* [Description of the task]: Which lines in the data below contain the word "message"? Copy each of them.

* [Data records]:

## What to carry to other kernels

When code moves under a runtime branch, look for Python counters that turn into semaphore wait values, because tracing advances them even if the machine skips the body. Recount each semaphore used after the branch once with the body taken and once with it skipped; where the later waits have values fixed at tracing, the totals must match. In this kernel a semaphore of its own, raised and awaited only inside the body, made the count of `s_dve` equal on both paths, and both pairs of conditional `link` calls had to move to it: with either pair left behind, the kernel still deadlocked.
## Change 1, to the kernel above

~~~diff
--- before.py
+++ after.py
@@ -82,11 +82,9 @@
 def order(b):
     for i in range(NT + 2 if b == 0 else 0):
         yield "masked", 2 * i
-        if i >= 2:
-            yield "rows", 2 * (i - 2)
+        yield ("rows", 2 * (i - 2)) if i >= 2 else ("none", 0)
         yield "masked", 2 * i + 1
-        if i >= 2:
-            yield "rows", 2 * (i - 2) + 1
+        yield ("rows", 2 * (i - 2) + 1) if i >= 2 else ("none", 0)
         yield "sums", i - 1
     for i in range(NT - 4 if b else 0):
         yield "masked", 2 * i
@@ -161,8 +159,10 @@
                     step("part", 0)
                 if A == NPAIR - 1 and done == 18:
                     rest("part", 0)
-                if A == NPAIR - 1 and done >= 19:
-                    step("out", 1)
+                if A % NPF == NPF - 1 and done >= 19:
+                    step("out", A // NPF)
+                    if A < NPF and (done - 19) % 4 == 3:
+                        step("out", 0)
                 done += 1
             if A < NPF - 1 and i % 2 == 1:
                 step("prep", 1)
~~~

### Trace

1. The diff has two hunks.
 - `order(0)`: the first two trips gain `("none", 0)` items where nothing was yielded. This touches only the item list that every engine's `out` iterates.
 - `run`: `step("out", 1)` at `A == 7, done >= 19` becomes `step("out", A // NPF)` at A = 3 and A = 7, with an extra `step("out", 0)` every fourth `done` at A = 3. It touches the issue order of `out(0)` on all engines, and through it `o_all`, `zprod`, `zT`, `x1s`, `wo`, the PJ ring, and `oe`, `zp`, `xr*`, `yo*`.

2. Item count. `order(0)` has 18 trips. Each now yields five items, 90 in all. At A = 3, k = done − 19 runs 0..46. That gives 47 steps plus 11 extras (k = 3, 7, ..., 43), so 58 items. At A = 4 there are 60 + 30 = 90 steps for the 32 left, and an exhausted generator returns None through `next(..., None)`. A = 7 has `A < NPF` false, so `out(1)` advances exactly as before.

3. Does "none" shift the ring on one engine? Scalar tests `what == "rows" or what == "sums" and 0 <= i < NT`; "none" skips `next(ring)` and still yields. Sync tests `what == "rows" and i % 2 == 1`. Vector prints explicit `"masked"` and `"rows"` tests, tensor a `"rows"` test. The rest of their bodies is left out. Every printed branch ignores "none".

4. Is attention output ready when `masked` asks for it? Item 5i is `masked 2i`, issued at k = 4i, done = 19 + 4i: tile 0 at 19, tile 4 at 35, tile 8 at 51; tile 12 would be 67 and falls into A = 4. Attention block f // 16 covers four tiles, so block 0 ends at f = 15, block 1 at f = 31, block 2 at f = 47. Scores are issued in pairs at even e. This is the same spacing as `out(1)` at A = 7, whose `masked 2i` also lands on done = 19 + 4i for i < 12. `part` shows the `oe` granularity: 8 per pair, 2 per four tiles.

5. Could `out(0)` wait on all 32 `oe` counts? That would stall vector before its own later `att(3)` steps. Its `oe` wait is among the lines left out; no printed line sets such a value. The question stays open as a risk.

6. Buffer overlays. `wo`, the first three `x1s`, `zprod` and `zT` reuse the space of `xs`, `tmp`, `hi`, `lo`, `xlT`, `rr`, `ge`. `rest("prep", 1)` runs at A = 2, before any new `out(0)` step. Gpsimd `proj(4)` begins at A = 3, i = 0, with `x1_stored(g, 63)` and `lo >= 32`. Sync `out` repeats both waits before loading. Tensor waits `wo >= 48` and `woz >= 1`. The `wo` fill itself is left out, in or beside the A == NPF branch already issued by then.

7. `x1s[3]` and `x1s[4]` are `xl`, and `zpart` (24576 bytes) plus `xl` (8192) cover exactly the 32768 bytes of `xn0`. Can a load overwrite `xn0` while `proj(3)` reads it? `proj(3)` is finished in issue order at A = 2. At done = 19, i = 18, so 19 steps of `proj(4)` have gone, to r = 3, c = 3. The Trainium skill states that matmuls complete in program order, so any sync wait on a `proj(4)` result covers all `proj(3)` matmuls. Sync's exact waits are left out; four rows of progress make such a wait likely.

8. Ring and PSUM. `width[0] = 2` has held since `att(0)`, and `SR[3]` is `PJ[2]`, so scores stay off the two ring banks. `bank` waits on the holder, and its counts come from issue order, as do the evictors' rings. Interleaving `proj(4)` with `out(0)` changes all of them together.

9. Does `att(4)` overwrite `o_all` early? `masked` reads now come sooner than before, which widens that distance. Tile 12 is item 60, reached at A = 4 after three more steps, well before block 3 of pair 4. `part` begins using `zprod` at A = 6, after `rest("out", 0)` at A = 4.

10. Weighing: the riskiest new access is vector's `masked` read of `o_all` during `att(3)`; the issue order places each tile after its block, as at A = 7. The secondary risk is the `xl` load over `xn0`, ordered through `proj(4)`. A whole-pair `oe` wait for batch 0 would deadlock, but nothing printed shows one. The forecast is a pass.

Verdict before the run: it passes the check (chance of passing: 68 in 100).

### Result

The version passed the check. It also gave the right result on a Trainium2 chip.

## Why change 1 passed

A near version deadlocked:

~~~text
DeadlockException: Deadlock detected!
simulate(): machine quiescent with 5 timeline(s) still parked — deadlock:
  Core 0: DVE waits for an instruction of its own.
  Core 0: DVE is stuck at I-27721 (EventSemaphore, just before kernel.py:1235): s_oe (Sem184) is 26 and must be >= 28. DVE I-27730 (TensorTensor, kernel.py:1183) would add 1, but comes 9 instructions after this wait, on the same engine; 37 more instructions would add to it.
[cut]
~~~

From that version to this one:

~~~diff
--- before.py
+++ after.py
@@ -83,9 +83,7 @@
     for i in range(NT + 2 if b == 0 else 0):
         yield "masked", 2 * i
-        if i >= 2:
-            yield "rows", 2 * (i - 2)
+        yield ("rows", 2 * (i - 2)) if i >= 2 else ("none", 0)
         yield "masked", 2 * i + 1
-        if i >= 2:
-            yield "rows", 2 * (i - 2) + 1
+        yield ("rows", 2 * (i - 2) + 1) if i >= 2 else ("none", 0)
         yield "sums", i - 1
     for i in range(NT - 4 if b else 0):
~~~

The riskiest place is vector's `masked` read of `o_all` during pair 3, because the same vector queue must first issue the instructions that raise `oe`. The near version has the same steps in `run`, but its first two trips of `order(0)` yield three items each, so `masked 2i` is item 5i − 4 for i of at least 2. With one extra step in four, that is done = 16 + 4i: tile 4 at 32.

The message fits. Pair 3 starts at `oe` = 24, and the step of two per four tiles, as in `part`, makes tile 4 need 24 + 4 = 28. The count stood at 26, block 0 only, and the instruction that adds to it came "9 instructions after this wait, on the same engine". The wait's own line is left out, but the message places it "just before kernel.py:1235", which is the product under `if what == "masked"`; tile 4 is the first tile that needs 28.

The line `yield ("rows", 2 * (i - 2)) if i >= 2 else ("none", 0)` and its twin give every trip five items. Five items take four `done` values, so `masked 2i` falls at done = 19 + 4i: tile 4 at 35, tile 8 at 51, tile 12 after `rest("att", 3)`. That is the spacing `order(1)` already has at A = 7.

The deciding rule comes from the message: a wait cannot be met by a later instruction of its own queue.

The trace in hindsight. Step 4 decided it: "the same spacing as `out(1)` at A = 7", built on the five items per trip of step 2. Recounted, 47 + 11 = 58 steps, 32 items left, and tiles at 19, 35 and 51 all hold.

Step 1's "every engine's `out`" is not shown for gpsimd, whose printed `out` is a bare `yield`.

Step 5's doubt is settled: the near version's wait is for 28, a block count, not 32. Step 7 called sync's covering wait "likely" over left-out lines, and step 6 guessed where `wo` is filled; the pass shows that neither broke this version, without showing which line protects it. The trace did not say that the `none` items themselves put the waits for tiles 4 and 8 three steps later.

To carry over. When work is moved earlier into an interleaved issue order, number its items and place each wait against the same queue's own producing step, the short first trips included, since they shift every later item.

* [Exercise result]:
The message fits. Pair 3 starts at `oe` = 24, and the step of two per four tiles, as in `part`, makes tile 4 need 24 + 4 = 28. The count stood at 26, block 0 only, and the instruction that adds to it came "9 instructions after this wait, on the same engine". The wait's own line is left out, but the message places it "just before kernel.py:1235", which is the product under `if what == "masked"`; tile 4 is the first tile that needs 28.
The deciding rule comes from the message: a wait cannot be met by a later instruction of its own queue.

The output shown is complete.